Query OK, 1 row affected (0.01 sec)
Rows matched: 1  Changed: 1  Warnings: 0

mysql> select * from tres_table;
+---------------+---------+----+--------+------+
| creation_time | deleted | id | type   | name |
+---------------+---------+----+--------+------+
|    1515103785 |       0 |  1 | cpu    |      |
|    1515103785 |       0 |  2 | mem    |      |
|    1515103785 |       0 |  3 | energy |      |
|    1515103785 |       0 |  4 | node   |      |
|    1515103857 |       0 |  5 | gres   | gpu  |
+---------------+---------+----+--------+------+



Then start up the new slurmdbd. After that, it's fixed.
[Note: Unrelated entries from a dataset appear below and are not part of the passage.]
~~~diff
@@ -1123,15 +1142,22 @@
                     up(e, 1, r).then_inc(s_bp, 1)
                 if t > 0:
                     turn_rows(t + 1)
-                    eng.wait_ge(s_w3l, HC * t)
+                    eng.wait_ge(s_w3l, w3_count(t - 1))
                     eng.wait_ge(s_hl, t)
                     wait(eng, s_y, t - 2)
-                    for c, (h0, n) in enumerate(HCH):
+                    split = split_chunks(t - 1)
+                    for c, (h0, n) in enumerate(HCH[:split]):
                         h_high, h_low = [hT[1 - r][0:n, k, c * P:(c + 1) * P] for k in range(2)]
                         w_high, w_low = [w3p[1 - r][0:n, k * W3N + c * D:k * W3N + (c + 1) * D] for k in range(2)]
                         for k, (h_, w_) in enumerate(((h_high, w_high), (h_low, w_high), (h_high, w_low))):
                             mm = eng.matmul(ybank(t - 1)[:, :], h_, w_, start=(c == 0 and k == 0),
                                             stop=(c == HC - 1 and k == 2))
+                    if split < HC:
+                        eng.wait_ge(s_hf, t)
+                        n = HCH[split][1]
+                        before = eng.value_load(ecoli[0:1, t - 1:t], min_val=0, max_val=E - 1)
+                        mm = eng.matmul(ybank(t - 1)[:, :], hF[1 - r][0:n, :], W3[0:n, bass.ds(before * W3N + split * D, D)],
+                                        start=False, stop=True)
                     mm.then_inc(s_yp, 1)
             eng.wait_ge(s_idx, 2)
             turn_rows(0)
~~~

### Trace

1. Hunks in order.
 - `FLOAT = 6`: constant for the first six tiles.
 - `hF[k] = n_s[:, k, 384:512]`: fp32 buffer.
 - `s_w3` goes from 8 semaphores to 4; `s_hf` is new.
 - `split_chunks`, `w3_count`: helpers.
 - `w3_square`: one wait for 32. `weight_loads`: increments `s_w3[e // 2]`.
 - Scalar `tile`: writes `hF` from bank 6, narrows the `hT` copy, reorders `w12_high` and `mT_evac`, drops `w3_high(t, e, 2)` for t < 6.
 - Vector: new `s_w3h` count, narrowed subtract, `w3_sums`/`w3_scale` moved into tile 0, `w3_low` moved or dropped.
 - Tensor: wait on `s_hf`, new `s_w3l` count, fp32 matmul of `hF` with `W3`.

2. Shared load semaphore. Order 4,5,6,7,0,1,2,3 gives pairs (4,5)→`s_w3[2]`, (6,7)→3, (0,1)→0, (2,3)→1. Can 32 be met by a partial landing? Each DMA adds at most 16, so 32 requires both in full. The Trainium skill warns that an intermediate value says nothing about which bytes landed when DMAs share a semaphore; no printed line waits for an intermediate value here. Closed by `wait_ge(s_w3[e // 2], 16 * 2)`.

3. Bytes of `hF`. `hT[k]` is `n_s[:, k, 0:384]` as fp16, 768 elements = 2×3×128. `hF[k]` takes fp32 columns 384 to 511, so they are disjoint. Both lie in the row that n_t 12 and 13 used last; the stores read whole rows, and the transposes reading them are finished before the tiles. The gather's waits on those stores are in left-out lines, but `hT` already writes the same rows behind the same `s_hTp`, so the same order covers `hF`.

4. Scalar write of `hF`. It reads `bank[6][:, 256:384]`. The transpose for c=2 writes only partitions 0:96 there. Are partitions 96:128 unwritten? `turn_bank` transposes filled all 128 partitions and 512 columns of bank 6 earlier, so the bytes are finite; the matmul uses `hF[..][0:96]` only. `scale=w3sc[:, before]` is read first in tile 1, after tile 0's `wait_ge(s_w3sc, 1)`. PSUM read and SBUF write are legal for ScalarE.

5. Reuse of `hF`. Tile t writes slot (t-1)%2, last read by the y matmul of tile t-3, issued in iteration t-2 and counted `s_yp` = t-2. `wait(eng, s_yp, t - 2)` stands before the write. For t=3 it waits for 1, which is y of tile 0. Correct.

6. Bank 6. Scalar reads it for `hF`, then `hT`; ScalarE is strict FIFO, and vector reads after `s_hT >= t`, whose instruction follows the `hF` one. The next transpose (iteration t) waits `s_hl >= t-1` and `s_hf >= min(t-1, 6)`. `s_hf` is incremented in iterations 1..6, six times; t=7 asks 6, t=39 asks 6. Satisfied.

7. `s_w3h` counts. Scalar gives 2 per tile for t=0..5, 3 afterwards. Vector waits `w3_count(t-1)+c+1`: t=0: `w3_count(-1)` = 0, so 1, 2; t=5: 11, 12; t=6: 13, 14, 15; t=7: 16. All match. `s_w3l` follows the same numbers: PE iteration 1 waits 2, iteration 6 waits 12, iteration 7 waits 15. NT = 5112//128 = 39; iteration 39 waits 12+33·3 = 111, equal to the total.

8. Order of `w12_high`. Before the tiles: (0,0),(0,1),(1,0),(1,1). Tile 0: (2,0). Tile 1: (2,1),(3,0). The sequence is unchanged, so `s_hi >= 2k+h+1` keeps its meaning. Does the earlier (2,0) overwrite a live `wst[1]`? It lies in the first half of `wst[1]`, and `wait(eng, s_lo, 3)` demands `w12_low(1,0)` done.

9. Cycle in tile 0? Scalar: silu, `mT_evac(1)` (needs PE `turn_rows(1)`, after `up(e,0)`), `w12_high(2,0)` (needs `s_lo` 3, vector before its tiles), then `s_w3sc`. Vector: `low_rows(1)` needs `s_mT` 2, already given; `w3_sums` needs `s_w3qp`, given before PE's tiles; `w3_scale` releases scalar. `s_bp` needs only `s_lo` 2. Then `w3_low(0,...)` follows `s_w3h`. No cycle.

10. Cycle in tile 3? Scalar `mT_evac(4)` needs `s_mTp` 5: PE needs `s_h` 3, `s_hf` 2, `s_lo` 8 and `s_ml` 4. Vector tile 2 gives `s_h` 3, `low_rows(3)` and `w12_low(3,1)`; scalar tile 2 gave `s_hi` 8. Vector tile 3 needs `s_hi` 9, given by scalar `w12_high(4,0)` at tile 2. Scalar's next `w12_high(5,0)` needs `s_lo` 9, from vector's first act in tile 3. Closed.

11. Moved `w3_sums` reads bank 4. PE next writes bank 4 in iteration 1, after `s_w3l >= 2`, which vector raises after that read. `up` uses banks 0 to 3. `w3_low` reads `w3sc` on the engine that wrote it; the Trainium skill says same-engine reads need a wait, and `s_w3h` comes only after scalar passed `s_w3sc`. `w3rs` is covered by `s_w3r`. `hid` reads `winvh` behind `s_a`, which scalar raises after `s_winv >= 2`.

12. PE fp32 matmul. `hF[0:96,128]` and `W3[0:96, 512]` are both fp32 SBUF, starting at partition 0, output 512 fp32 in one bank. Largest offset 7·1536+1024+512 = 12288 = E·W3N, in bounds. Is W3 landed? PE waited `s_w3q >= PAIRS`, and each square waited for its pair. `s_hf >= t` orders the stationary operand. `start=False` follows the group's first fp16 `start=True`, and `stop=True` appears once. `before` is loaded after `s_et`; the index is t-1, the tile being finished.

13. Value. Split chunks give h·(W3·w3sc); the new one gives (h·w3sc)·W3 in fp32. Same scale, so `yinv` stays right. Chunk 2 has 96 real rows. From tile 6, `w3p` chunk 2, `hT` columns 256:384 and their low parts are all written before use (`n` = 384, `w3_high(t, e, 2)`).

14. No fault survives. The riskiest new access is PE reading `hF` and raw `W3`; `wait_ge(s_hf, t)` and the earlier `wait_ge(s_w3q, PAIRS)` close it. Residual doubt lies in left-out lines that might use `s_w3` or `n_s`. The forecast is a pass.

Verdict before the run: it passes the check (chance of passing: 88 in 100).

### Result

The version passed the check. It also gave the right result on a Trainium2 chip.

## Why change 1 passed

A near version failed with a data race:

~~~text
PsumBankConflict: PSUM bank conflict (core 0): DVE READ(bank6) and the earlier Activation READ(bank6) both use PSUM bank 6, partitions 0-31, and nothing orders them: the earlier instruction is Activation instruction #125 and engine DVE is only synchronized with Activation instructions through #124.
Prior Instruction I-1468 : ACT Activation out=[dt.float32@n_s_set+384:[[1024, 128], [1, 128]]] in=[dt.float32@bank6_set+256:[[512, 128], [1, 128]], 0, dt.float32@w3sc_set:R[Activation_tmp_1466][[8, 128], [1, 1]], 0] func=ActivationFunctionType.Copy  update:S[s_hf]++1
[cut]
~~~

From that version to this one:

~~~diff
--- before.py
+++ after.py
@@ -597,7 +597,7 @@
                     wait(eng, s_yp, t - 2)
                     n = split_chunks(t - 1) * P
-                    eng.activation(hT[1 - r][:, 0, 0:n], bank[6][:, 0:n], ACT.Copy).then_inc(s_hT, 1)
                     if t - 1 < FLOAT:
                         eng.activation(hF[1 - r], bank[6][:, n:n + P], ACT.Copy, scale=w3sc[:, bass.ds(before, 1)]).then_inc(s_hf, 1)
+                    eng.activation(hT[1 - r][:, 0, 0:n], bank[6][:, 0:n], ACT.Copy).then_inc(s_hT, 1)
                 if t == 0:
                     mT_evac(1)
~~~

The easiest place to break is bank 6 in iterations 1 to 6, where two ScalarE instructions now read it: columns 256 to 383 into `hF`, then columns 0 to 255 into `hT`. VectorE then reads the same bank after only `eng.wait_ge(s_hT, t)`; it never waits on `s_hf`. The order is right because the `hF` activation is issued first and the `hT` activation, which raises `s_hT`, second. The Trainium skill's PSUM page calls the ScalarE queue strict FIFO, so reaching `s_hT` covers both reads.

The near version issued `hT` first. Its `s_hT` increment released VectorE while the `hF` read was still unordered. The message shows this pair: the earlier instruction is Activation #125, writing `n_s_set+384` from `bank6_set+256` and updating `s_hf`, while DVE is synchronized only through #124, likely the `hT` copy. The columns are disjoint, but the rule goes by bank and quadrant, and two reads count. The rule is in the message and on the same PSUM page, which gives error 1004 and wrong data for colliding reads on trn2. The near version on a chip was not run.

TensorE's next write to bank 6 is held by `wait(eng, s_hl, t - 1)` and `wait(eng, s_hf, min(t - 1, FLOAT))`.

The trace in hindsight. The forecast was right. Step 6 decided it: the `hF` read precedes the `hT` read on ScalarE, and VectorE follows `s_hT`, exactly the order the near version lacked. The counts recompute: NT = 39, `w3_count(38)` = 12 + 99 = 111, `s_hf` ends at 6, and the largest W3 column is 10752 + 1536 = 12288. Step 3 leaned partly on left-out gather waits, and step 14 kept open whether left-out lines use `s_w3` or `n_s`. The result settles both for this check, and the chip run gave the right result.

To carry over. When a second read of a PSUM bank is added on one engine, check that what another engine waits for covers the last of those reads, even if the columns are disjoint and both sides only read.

It should look like
this:

mysql> select * from tres_table;
+---------------+---------+------+----------------+------+
| creation_time | deleted | id   | type           | name |
+---------------+---------+------+----------------+------+
|    1515103785 |       0 |    1 | cpu            |      |
|    1515103785 |       0 |    2 | mem            |      |
|    1515103785 |       0 |    3 | energy         |      |
|    1515103785 |       0 |    4 | node           |      |
|    1515108426 |       0 |    5 | billing        |      |
|    1515108426 |       1 | 1000 | dynamic_offset |      |
|    1515103857 |       0 | 1001 | gres           | gpu  |
+---------------+---------+------+----------------+------+

________________________________
You are receiving this mail because:

  *   You reported the bug.

Comment 10 Marshall Garey 2018-01-04 17:31:27 MST

That's great to hear, thanks Robert. I'll close this ticket as resolved/fixed for now, reopen if you have further issues.